This week I returned to Saguaro National Park to rephotographed one of the cooler looking saguaro I had photographed last month. Here's a select from this recent shoot. I nearly always publish color images, but after looking at the color image on my home computer I thought the white flower and the cool lines of the saguaro ribs might have more punch if I converted it to Black and White in Photoshop.
But I am in a quandary here because I didn't originally shoot this image in Black and White and when I shot the image I was intent on a shooting a color image. So the question I ask myself is shouldn't this image remain in the original color?
I've often written and promoted the idea that in wildlife, landscape and news photography the photos should be kept as true to the original moment as possible. This means no excessive photoshop or editing to remove items other than dust from the photo. This concept is really just for images whose intention is to depict a real scene. Of course for creative sake an image can be manipulated to the extreme if the intention is to create an art work. I guess that's the threshold I crossed when converting this color image to Black and White. What do you think, did the Black and White alteration I made change the original intent of this photo? My answer is probably not by much, but it is a very different photo from the original.

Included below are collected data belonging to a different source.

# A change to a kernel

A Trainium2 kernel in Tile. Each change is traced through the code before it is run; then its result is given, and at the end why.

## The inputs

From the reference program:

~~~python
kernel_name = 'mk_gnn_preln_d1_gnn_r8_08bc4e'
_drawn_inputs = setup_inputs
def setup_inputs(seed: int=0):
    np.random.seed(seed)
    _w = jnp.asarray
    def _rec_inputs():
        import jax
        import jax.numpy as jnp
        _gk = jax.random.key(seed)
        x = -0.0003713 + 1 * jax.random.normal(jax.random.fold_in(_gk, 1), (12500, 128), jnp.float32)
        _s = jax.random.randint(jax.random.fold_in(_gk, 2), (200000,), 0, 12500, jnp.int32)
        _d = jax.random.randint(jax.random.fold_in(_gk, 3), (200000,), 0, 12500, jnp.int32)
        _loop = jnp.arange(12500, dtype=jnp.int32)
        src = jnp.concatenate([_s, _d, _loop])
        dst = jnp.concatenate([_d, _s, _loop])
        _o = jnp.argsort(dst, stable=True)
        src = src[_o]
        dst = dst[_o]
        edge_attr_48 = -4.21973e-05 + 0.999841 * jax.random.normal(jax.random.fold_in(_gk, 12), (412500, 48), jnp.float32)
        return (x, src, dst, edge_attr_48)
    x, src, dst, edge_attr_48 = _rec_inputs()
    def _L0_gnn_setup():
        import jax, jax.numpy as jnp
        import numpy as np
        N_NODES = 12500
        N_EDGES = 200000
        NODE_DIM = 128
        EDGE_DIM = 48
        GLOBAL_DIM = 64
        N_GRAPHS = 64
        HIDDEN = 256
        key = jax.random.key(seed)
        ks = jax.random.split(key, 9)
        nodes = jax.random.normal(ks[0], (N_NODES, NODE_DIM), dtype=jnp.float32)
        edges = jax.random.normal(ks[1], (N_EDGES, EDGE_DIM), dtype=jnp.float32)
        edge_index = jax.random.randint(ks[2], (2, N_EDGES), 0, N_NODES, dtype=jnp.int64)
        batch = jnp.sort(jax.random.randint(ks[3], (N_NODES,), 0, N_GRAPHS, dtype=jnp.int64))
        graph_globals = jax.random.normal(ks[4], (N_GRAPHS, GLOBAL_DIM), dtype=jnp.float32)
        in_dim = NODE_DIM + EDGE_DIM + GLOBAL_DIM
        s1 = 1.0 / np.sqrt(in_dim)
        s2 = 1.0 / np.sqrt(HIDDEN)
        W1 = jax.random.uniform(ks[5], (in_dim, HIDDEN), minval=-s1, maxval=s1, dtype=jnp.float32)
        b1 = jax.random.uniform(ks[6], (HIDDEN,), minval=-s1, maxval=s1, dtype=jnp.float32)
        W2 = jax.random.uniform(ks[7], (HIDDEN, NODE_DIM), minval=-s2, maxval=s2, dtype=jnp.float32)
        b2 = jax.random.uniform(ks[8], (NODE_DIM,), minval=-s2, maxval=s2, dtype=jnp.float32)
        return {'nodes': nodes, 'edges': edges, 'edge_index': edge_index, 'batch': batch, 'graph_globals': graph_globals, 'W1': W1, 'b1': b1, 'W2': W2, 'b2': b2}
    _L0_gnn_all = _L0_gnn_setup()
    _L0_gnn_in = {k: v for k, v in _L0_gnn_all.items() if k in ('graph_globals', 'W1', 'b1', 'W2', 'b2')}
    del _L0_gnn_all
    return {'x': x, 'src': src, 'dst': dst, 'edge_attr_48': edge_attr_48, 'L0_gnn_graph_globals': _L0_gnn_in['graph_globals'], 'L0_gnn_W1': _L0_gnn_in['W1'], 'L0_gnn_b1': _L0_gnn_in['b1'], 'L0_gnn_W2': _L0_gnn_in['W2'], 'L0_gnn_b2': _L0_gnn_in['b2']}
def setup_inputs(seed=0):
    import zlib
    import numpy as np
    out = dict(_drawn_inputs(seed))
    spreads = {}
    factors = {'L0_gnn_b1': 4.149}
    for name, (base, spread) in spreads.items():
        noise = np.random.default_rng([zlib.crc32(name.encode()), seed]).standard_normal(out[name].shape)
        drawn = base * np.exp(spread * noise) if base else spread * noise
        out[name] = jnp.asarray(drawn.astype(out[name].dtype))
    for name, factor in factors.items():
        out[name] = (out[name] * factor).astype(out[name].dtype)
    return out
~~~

That got me to thinking that most news photographers publishing black and white images are usually shooting in color with digital cameras then converting the image to Black and White for publication. This is the case with many landscape and wildlife photographers as well. The reason many still produce images in Black and White is not only a style choice, but the fact that a photo in Black and White will often depict a subject with more power and emotion than a color image. Is this kind of radical alteration to a color image true to the moment? It is if the intent when the photo was shot was to make a B&W image. The difference between what I did in altering my saguaro photo and what the B&W publishing photojournalist and wildlife photographer is doing, is their original intention is seeing the final photo as Black and White.